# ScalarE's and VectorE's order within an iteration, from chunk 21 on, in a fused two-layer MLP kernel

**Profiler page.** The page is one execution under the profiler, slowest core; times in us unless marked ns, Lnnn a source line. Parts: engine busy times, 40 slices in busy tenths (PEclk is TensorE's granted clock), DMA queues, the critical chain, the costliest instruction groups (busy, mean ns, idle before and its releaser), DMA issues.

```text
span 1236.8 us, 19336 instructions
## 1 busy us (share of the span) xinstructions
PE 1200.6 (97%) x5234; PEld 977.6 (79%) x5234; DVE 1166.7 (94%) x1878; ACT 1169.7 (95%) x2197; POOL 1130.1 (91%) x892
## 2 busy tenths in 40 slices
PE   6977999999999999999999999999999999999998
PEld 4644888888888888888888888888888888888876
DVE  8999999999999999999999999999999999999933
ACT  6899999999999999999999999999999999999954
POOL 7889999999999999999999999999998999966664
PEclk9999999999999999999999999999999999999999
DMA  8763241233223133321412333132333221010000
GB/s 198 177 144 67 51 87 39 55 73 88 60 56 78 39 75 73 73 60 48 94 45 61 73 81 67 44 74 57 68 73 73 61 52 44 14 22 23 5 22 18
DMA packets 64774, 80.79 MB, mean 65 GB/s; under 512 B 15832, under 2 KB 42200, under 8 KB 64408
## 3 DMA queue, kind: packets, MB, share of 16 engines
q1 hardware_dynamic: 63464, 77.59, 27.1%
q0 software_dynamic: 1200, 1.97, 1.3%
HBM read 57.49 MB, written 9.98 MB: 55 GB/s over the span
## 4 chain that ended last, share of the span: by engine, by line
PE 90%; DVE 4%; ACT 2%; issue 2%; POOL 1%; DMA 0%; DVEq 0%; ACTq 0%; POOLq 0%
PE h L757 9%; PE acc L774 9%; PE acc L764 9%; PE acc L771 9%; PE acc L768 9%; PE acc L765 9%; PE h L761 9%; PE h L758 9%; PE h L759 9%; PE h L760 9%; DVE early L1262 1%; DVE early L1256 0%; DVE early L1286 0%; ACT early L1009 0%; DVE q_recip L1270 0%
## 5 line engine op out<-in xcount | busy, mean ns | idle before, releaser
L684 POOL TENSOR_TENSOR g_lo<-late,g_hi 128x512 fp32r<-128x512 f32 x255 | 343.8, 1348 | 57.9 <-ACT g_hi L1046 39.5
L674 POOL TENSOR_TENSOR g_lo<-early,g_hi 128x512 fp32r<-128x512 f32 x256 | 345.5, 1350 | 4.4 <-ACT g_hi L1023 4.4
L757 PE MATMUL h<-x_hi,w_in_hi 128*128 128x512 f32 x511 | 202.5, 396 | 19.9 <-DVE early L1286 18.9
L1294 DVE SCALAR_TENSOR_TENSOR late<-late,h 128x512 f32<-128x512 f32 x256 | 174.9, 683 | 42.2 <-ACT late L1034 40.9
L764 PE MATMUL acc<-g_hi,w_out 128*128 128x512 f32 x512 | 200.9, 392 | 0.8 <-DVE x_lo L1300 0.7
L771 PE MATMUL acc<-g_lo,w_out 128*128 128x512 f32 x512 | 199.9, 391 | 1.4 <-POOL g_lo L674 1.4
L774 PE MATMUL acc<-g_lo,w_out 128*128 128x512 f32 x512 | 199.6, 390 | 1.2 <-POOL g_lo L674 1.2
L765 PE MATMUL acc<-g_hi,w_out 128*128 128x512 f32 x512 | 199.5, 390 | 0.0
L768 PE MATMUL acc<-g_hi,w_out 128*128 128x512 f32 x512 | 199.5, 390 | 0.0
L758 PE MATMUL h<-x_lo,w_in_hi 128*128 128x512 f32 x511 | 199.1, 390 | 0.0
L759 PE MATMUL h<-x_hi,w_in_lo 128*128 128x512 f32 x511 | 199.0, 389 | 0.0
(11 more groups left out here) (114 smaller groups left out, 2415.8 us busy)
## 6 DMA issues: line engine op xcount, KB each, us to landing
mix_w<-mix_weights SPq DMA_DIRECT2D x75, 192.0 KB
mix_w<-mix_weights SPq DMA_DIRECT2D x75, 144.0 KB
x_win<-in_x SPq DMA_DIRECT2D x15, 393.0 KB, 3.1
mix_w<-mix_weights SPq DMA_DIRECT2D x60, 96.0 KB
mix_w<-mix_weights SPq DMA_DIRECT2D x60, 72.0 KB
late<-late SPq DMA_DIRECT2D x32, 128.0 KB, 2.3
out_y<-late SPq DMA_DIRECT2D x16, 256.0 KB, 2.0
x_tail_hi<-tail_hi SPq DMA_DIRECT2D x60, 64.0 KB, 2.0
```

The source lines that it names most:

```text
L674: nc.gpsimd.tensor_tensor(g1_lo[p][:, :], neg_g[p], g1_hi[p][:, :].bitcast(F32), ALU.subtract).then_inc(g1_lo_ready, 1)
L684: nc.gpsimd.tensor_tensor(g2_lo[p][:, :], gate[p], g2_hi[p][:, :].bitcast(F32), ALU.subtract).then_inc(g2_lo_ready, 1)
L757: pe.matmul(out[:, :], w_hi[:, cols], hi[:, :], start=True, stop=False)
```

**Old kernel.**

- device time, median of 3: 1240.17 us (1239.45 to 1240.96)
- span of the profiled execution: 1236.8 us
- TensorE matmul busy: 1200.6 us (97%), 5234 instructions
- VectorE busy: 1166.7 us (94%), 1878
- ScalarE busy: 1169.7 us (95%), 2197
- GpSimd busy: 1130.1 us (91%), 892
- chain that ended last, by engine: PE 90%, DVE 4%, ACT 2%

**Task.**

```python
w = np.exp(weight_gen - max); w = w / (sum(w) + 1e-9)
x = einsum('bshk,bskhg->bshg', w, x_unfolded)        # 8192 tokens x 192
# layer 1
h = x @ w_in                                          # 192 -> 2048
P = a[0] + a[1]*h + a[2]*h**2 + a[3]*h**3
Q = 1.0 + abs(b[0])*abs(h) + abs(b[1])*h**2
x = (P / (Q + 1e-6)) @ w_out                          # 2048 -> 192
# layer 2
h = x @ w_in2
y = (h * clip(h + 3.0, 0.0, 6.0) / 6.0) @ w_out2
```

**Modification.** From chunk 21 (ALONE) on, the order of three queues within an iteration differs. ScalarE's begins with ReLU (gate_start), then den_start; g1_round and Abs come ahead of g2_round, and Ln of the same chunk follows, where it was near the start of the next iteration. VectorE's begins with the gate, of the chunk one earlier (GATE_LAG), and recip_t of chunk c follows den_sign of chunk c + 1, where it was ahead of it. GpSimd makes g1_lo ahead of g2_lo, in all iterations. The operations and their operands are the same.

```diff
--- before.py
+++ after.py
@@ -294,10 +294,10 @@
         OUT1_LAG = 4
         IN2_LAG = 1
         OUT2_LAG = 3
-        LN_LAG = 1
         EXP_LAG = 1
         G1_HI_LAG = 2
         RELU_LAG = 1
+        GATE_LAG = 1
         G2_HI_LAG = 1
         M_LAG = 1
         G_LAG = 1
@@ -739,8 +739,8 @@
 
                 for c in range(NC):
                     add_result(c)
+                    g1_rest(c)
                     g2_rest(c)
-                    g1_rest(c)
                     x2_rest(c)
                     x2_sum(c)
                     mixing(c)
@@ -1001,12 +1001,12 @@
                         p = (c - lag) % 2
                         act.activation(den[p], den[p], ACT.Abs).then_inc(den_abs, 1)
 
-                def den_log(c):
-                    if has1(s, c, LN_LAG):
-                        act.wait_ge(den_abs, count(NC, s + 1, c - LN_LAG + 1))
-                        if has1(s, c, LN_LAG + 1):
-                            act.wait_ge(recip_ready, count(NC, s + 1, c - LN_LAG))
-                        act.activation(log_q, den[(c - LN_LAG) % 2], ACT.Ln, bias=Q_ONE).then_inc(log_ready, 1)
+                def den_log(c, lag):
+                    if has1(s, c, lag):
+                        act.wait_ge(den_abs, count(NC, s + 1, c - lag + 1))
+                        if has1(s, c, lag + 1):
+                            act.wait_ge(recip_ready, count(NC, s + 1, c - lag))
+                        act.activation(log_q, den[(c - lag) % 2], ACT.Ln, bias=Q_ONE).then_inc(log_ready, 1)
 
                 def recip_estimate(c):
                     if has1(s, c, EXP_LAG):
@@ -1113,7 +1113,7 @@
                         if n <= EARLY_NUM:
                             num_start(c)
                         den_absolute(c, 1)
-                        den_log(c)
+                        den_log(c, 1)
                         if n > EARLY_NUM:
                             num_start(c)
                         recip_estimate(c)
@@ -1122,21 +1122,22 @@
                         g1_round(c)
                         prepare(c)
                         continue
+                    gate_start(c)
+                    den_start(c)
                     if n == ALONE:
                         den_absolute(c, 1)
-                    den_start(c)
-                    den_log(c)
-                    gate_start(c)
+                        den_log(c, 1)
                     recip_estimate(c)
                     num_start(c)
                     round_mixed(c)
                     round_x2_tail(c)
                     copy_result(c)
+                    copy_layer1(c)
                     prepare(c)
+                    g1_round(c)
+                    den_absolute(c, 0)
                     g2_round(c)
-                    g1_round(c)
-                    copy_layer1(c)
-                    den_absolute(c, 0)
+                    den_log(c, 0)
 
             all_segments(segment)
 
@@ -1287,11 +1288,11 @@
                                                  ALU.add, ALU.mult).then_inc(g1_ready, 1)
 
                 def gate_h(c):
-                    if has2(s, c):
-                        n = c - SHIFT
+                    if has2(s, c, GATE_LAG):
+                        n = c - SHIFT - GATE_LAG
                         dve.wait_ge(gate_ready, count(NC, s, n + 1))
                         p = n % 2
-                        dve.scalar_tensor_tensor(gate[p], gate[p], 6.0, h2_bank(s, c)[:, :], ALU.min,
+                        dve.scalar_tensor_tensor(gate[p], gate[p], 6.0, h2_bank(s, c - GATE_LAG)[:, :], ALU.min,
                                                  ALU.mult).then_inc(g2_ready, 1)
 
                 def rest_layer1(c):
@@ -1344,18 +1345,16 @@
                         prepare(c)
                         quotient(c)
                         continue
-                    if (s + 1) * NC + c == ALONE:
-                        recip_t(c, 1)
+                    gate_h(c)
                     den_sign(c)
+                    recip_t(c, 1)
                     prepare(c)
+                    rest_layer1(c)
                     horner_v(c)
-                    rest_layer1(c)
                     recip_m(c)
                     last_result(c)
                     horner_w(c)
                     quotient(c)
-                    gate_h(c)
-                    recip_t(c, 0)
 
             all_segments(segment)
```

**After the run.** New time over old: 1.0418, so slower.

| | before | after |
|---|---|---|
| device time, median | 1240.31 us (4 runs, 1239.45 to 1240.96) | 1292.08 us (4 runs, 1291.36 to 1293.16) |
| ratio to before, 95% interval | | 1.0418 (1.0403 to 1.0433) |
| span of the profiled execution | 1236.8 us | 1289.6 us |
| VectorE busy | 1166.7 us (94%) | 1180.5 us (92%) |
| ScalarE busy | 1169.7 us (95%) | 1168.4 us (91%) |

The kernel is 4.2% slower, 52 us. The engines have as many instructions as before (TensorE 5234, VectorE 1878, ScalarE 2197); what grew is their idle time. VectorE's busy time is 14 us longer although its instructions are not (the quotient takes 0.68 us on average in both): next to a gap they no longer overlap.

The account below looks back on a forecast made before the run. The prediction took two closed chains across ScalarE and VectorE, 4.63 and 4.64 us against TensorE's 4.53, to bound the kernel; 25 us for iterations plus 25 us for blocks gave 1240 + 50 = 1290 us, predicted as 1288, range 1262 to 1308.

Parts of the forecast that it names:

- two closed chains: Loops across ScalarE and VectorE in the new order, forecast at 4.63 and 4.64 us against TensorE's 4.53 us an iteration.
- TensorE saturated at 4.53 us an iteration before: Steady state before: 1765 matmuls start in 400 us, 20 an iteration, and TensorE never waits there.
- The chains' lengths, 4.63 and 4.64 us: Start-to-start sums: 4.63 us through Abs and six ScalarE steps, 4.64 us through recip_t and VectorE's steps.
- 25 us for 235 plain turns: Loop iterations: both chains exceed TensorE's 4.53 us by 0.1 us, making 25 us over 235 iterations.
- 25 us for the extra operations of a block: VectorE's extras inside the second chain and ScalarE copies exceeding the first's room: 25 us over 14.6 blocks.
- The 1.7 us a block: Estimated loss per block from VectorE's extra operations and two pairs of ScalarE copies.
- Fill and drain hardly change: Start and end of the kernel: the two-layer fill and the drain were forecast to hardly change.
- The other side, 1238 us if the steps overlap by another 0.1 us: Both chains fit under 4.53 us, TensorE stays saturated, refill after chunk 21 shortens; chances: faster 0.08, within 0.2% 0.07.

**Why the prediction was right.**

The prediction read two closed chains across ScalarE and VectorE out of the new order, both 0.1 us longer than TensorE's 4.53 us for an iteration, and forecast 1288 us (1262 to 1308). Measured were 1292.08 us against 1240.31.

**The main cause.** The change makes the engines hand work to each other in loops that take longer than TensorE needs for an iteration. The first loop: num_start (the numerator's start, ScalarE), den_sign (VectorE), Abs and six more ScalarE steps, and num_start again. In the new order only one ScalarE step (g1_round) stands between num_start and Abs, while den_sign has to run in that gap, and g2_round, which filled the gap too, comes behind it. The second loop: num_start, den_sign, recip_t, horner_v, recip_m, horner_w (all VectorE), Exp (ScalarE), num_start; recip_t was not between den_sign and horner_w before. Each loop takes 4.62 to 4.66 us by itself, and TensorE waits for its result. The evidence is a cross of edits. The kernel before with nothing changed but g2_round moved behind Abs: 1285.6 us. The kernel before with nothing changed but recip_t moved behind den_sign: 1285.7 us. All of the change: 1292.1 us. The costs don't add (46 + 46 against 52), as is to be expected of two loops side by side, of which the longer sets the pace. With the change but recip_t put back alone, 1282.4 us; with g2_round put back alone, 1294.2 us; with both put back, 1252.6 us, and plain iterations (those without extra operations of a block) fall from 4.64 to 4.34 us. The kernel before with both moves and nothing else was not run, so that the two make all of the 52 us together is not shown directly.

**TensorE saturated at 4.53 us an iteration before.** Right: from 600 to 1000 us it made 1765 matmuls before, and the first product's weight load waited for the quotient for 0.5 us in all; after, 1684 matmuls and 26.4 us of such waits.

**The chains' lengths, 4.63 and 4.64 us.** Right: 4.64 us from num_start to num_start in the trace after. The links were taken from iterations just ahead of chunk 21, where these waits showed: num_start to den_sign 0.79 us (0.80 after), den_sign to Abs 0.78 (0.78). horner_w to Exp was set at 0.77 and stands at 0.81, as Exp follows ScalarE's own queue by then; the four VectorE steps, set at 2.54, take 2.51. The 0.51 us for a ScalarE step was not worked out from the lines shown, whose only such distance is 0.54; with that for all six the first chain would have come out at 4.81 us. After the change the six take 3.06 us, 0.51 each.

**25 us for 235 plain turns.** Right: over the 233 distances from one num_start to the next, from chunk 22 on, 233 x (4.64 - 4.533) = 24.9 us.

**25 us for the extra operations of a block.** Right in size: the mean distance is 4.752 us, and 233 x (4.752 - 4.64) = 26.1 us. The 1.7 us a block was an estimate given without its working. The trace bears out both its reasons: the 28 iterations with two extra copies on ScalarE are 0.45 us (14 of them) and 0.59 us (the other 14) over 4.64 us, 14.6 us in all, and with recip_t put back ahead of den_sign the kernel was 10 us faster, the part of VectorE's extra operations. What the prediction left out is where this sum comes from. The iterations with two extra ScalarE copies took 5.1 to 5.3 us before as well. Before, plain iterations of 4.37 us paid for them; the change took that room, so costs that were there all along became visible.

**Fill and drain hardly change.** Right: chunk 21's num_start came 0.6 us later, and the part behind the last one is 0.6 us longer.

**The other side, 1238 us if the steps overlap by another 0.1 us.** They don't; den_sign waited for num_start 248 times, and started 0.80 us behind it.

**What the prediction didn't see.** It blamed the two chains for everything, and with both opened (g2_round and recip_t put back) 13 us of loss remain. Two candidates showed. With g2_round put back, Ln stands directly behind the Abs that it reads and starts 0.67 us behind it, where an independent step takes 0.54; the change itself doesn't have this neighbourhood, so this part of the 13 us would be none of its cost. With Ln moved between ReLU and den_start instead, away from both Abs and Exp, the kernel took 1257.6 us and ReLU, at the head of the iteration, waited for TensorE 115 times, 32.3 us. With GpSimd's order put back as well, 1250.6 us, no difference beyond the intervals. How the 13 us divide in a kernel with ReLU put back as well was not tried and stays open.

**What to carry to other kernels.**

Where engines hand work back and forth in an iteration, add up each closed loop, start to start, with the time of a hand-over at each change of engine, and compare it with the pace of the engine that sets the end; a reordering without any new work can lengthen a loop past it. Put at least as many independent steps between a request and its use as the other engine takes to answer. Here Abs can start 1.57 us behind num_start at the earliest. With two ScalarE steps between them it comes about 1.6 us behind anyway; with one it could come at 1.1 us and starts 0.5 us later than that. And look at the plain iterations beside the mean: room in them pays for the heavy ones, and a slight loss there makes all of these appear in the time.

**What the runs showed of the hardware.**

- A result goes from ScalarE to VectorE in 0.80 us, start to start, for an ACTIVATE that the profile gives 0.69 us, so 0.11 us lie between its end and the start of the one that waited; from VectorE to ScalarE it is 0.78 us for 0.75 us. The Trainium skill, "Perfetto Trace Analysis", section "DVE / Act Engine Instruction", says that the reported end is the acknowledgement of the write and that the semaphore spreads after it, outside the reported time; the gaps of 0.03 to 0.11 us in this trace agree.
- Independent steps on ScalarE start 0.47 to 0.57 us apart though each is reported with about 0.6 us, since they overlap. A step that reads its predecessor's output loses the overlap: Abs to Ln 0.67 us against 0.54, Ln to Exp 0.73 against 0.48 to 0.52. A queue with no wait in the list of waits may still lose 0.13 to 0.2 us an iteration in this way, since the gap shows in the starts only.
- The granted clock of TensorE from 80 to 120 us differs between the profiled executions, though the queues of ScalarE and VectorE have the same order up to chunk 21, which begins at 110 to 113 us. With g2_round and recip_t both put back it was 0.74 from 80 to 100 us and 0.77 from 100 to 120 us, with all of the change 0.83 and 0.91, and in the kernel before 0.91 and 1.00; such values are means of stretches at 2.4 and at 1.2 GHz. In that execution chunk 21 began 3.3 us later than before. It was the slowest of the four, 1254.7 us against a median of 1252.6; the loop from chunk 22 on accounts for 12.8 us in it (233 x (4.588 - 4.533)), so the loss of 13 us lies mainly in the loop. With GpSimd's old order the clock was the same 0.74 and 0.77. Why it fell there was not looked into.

- _Work instructions_:
Every line above that includes the string "under" needs to be copied.

- _Written response_:
**Profiler page.** The page is one execution under the profiler, slowest core; times in us unless marked ns, Lnnn a source line. Parts: engine busy times, 40 slices in busy tenths (PEclk is TensorE's granted clock), DMA queues, the critical chain, the costliest instruction groups (busy, mean ns, idle before and its releaser), DMA issues.
DMA packets 64774, 80.79 MB, mean 65 GB/s; under 512 B 15832, under 2 KB 42200, under 8 KB 64408
- The other side, 1238 us if the steps overlap by another 0.1 us: Both chains fit under 4.53 us, TensorE stays saturated, refill after chunk 21 shortens; chances: faster 0.08, within 0.2% 0.07.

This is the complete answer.